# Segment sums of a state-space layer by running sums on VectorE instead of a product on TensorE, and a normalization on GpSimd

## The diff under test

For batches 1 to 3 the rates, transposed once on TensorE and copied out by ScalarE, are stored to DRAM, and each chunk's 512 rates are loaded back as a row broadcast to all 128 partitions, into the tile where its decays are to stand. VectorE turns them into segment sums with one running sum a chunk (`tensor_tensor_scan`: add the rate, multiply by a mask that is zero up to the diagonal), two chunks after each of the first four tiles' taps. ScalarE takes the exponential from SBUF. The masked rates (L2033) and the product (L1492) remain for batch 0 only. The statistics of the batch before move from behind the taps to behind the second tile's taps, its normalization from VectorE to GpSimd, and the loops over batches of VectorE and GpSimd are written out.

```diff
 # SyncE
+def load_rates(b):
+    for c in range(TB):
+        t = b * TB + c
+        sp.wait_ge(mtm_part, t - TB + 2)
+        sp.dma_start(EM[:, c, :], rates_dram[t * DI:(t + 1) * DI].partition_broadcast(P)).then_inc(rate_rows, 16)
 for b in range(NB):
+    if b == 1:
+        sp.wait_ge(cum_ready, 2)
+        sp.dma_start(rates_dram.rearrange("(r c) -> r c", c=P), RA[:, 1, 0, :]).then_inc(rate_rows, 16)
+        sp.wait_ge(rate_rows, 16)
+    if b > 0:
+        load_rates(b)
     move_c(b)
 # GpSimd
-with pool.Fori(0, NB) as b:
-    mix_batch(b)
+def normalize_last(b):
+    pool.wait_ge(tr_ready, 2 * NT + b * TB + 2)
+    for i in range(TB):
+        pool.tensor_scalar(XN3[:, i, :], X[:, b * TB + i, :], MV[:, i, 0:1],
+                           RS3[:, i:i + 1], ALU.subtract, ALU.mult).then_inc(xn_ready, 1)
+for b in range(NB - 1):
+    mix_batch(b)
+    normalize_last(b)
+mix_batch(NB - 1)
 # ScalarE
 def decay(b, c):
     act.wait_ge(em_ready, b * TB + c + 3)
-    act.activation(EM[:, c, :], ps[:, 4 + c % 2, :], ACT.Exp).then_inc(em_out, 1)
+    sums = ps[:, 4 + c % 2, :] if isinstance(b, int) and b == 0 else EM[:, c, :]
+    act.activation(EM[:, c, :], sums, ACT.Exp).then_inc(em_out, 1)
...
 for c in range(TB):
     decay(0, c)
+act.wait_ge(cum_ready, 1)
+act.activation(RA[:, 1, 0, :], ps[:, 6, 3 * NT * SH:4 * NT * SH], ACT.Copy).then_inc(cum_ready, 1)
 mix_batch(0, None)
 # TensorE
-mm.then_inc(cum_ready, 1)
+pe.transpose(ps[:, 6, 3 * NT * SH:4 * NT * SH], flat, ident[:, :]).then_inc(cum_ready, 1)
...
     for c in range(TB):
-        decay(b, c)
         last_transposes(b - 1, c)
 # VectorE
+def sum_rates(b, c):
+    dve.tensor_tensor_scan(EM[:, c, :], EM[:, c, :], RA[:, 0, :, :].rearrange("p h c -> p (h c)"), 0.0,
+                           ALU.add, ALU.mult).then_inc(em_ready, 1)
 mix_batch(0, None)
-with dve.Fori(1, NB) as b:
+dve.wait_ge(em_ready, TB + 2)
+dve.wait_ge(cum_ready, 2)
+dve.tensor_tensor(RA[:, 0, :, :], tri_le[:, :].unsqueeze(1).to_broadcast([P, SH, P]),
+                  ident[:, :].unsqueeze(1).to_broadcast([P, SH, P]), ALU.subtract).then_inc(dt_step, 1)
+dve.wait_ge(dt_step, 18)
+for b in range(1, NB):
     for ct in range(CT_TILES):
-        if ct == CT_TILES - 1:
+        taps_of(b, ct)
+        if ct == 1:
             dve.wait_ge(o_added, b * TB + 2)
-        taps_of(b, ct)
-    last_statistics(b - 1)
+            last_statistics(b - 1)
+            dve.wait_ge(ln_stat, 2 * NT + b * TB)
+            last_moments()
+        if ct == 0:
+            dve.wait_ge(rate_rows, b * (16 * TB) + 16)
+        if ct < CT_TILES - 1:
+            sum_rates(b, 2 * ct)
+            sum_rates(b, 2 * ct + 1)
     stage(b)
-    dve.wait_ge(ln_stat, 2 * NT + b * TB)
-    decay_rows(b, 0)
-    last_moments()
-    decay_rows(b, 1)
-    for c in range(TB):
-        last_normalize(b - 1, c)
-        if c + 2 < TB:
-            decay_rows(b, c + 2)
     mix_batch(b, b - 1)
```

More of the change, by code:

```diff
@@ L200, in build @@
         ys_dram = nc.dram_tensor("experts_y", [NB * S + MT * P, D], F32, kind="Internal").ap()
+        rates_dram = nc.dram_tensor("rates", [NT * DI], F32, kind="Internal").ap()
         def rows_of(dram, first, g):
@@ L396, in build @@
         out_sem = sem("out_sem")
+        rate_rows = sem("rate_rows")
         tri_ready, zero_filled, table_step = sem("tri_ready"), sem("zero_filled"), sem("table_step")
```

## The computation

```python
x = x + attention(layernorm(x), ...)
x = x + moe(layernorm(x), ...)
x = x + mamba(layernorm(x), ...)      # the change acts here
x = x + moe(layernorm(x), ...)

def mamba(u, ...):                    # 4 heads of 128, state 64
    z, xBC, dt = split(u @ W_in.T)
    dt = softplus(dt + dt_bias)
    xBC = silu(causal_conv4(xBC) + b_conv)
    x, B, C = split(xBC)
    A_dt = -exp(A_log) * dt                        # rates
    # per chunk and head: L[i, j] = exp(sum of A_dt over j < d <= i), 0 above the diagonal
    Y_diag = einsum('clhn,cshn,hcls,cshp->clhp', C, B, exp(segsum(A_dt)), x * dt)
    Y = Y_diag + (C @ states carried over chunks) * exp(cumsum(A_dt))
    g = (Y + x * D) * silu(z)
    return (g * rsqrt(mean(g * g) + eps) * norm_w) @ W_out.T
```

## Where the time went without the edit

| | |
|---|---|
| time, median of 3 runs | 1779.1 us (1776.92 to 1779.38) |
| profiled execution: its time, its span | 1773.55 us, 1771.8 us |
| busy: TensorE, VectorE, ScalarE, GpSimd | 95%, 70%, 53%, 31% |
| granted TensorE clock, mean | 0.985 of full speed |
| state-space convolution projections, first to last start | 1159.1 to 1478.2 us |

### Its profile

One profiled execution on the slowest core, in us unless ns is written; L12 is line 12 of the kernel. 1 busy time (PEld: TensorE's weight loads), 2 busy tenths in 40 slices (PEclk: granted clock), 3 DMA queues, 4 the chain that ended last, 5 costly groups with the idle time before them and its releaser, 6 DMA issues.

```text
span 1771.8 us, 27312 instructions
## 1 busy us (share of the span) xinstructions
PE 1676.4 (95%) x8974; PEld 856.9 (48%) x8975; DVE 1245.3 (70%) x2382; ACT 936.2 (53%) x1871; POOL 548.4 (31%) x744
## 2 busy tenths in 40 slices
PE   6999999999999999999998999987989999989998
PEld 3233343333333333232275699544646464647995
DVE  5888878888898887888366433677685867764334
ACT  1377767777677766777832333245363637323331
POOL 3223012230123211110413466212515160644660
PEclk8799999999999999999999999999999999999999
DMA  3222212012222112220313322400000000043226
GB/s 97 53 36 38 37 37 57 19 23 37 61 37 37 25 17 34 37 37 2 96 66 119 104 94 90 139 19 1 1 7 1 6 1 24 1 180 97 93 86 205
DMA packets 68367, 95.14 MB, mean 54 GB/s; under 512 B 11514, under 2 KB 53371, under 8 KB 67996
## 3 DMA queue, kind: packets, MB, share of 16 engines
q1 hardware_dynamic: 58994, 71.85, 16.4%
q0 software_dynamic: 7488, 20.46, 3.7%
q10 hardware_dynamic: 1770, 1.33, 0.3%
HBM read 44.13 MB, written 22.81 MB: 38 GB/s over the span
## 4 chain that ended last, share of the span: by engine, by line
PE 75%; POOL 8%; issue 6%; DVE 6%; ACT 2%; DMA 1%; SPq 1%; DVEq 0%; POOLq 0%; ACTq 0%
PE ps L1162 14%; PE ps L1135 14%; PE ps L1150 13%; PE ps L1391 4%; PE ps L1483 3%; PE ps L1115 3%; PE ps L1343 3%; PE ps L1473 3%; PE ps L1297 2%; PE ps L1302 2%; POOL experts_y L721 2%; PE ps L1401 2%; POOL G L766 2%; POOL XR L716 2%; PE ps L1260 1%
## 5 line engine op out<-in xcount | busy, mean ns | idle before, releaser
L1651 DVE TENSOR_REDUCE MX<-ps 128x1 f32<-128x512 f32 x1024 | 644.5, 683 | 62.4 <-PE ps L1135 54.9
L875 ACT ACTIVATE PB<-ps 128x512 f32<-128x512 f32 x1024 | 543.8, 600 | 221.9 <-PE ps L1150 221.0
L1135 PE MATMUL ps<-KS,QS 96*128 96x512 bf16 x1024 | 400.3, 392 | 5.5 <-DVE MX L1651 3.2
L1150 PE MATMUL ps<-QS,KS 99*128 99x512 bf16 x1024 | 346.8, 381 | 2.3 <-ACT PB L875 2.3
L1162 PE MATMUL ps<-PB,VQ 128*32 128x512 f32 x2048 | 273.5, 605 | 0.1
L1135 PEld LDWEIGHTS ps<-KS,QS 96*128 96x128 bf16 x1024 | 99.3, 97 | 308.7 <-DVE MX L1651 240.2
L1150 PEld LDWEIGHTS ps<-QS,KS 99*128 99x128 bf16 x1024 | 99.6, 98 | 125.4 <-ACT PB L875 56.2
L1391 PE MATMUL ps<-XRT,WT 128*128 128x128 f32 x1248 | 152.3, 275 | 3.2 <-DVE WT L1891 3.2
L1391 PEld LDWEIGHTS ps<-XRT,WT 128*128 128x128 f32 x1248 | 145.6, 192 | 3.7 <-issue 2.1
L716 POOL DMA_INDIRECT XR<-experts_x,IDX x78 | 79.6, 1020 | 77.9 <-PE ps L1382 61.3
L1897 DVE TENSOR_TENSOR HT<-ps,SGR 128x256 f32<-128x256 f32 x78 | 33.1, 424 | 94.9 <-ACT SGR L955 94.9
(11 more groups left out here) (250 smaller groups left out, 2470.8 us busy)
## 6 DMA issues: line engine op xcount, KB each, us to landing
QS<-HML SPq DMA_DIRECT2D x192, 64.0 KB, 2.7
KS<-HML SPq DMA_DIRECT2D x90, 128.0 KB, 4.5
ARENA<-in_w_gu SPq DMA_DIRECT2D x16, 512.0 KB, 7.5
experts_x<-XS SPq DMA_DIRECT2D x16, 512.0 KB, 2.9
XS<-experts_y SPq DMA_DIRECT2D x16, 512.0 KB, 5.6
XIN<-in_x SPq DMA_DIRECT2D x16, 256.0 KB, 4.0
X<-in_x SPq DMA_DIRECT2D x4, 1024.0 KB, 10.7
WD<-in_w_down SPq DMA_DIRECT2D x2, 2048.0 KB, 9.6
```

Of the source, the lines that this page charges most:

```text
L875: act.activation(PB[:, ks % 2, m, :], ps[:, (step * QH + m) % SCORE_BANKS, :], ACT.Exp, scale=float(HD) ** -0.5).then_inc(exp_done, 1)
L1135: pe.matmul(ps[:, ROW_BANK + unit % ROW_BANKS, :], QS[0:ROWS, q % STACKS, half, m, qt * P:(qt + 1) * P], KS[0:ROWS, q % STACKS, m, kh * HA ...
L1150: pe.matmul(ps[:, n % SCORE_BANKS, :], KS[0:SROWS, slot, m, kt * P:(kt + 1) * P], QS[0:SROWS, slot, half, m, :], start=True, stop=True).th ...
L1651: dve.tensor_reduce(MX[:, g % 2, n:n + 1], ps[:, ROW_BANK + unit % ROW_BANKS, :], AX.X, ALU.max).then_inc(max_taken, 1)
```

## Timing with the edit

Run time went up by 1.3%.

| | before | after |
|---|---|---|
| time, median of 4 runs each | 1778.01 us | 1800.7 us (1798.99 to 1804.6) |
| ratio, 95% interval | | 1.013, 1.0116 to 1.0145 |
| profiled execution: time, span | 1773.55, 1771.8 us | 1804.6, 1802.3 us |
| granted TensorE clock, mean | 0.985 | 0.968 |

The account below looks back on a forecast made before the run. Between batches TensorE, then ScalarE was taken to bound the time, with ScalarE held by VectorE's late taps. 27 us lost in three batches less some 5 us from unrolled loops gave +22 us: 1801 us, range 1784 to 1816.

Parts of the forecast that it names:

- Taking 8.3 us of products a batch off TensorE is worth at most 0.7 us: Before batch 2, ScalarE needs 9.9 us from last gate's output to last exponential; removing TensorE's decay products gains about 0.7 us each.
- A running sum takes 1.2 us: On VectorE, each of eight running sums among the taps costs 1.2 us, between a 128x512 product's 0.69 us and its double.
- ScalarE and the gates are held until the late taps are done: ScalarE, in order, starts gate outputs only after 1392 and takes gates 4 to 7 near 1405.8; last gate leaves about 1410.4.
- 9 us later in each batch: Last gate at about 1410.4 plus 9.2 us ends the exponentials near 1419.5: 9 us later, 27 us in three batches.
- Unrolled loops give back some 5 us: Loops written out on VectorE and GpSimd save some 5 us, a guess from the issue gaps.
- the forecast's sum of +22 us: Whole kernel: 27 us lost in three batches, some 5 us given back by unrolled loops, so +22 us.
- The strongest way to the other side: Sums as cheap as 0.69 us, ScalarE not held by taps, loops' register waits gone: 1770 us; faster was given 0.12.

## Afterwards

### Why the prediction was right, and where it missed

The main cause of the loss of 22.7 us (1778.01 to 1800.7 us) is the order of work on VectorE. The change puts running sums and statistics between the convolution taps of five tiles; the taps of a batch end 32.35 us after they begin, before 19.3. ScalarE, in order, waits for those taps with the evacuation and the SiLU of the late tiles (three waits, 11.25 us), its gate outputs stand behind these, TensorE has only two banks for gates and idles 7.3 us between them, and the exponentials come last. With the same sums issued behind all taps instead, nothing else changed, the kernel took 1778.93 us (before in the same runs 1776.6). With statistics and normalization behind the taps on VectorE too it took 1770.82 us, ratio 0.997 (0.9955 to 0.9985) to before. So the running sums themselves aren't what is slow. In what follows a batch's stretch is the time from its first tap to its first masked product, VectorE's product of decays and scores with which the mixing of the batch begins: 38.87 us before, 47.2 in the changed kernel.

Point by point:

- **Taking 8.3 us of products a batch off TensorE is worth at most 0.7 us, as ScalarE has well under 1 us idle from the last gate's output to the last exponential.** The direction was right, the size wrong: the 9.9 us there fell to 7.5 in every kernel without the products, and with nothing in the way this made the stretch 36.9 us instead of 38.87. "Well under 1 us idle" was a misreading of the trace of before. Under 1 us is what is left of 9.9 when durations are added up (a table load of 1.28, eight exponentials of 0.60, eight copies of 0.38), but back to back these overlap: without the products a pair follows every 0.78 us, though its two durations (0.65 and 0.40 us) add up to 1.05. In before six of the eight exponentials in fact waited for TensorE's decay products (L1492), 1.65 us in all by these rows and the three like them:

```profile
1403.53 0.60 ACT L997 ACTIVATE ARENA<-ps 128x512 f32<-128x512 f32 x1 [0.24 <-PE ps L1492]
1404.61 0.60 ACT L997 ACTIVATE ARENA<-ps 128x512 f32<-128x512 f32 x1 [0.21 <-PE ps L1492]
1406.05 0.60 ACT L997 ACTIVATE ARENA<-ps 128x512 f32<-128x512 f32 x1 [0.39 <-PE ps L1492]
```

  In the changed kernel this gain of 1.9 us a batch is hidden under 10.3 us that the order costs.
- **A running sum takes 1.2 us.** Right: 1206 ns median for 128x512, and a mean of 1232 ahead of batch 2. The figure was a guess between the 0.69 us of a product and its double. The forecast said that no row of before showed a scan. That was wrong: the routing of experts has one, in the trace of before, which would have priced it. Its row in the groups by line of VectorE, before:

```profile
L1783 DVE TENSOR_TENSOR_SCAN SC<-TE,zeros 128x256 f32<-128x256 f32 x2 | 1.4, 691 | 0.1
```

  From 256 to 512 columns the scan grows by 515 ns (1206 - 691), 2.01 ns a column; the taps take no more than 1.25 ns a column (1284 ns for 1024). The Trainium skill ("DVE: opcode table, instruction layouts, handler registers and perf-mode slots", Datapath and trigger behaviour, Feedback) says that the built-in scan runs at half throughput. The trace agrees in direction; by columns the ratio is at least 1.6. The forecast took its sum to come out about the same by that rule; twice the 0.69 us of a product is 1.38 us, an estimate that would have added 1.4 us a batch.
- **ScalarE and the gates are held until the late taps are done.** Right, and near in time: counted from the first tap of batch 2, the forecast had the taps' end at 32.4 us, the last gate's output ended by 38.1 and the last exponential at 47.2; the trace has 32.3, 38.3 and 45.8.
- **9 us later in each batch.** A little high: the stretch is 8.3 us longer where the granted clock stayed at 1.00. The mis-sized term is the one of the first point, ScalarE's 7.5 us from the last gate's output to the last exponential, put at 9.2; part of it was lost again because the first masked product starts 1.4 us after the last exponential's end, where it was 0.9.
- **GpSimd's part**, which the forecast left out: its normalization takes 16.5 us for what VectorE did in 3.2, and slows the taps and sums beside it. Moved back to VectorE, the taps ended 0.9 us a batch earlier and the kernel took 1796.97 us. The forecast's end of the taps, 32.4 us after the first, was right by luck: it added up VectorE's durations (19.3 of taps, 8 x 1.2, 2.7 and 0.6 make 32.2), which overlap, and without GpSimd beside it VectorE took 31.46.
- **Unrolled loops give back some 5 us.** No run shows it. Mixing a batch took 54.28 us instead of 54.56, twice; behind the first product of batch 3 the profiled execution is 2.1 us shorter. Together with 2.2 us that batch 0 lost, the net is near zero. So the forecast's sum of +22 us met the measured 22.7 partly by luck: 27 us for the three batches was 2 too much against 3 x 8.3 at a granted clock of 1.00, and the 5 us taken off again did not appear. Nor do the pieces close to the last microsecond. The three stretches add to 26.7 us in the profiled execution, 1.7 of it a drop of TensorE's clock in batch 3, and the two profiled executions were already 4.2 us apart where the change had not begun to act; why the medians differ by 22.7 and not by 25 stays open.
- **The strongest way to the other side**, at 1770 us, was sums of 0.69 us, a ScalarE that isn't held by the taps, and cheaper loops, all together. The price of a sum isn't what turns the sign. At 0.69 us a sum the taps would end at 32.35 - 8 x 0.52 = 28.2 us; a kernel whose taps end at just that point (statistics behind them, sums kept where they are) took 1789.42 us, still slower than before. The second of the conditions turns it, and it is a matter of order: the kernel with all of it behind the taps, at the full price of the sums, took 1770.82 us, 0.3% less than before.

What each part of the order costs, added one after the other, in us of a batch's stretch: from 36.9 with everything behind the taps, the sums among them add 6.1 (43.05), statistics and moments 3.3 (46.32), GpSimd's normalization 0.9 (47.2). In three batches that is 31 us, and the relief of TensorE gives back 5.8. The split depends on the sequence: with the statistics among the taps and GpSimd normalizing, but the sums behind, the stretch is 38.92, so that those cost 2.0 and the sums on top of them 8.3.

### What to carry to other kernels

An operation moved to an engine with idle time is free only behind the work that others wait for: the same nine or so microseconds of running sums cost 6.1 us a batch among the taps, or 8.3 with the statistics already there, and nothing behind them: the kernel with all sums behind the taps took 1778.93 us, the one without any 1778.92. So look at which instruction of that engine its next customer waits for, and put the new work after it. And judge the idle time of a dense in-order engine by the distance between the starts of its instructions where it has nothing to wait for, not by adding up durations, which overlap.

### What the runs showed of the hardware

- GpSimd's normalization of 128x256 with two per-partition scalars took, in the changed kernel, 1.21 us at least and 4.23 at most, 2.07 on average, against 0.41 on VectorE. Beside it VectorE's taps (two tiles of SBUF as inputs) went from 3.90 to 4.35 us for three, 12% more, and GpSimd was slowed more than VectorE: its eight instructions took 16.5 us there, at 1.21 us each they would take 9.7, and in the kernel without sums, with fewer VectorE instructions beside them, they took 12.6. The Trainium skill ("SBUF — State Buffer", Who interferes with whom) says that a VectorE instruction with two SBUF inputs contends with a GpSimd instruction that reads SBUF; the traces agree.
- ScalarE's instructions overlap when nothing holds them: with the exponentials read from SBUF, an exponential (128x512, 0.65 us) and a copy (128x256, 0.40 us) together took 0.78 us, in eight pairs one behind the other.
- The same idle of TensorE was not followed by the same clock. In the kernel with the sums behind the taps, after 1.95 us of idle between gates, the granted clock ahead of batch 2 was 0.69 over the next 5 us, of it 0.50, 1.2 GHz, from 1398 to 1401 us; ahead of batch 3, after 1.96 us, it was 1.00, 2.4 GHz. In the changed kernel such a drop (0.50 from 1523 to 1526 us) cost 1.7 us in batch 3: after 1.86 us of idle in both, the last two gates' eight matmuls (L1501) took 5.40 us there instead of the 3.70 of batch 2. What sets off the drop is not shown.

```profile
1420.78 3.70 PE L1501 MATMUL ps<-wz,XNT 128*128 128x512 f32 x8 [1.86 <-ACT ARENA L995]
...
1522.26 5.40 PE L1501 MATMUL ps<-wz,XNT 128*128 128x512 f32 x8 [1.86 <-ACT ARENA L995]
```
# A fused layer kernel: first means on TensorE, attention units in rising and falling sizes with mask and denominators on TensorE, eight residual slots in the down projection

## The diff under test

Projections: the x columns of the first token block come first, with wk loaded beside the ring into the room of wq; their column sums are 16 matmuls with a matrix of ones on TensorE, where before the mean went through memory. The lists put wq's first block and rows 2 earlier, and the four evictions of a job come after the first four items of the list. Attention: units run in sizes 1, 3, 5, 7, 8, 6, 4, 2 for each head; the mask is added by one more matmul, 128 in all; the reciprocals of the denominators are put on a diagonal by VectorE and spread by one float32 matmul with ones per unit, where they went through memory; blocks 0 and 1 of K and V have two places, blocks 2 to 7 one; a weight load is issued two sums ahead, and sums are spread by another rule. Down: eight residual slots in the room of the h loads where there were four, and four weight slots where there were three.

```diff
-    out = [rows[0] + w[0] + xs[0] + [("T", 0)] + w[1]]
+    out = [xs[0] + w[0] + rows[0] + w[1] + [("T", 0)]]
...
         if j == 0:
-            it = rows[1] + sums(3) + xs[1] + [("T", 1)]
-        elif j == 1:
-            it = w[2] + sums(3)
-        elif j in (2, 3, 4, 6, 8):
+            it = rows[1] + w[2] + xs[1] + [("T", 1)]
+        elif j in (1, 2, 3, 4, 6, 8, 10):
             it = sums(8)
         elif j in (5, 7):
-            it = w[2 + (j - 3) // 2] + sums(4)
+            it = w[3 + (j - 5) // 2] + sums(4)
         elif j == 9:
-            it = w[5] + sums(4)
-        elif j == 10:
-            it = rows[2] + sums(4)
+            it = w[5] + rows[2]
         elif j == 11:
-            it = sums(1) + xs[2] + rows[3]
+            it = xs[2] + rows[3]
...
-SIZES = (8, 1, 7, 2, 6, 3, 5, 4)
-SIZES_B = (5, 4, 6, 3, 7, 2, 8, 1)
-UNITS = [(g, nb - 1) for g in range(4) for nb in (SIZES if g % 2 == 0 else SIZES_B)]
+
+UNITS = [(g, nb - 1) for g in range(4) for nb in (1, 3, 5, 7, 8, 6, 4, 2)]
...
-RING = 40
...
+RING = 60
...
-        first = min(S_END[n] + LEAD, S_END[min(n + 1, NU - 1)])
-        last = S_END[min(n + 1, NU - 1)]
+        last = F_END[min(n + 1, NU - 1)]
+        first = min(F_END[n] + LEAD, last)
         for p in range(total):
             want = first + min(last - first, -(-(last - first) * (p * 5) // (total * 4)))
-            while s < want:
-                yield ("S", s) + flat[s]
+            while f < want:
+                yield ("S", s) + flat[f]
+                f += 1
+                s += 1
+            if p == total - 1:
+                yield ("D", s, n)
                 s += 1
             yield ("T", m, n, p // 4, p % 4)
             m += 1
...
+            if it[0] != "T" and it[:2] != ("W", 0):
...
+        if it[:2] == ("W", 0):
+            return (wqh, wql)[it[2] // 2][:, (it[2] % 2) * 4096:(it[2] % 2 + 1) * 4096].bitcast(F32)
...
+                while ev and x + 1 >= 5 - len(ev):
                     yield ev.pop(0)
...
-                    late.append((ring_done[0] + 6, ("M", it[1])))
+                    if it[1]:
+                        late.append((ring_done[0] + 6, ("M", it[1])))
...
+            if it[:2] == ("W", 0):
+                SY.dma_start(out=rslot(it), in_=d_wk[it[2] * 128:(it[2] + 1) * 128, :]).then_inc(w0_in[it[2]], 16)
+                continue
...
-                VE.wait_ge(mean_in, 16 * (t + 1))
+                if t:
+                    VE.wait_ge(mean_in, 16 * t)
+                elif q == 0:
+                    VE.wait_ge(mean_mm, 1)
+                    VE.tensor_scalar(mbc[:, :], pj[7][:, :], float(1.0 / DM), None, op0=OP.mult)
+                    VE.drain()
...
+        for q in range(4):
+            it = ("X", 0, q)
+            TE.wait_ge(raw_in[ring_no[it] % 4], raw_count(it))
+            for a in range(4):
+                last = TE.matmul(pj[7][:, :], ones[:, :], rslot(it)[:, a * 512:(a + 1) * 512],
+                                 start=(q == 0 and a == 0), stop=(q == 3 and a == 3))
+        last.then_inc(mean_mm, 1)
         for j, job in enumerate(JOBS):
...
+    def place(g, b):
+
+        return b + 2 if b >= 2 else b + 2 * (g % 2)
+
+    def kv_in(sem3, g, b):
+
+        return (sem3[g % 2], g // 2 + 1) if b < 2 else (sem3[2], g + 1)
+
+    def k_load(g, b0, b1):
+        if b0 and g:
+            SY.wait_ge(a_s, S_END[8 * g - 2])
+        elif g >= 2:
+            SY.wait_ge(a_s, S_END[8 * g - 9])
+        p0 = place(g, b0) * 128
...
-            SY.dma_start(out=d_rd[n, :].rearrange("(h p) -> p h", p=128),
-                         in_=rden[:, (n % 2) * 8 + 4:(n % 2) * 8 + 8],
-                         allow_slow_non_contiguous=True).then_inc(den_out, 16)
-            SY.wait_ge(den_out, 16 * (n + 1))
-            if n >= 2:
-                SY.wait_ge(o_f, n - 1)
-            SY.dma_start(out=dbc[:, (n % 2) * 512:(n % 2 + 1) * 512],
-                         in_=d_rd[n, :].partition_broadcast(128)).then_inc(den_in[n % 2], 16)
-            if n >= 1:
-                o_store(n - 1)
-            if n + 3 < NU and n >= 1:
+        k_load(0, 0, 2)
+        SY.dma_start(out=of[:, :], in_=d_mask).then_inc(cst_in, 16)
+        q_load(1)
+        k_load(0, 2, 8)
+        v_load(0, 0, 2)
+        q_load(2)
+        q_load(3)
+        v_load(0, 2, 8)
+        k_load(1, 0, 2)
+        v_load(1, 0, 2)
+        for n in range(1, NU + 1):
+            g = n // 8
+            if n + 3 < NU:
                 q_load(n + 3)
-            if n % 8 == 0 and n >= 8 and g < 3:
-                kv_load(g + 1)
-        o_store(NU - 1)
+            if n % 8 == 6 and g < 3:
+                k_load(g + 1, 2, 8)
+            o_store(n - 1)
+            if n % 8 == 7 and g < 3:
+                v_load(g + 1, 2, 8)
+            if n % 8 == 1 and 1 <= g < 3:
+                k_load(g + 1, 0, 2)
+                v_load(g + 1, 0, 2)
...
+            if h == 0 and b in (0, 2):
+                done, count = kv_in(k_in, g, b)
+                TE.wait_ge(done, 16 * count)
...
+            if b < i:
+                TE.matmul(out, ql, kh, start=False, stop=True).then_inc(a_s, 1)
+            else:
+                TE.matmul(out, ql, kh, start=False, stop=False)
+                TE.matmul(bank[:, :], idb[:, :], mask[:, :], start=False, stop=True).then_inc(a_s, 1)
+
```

▶ **WORK REQUEST**
Using the records above, filter out every line that lacks the string "ACTIVATE" and copy the rest.

▶ **YOUR RESPONSE**
L875 ACT ACTIVATE PB<-ps 128x512 f32<-128x512 f32 x1024 | 543.8, 600 | 221.9 <-PE ps L1150 221.0
1403.53 0.60 ACT L997 ACTIVATE ARENA<-ps 128x512 f32<-128x512 f32 x1 [0.24 <-PE ps L1492]
1404.61 0.60 ACT L997 ACTIVATE ARENA<-ps 128x512 f32<-128x512 f32 x1 [0.21 <-PE ps L1492]
1406.05 0.60 ACT L997 ACTIVATE ARENA<-ps 128x512 f32<-128x512 f32 x1 [0.39 <-PE ps L1492]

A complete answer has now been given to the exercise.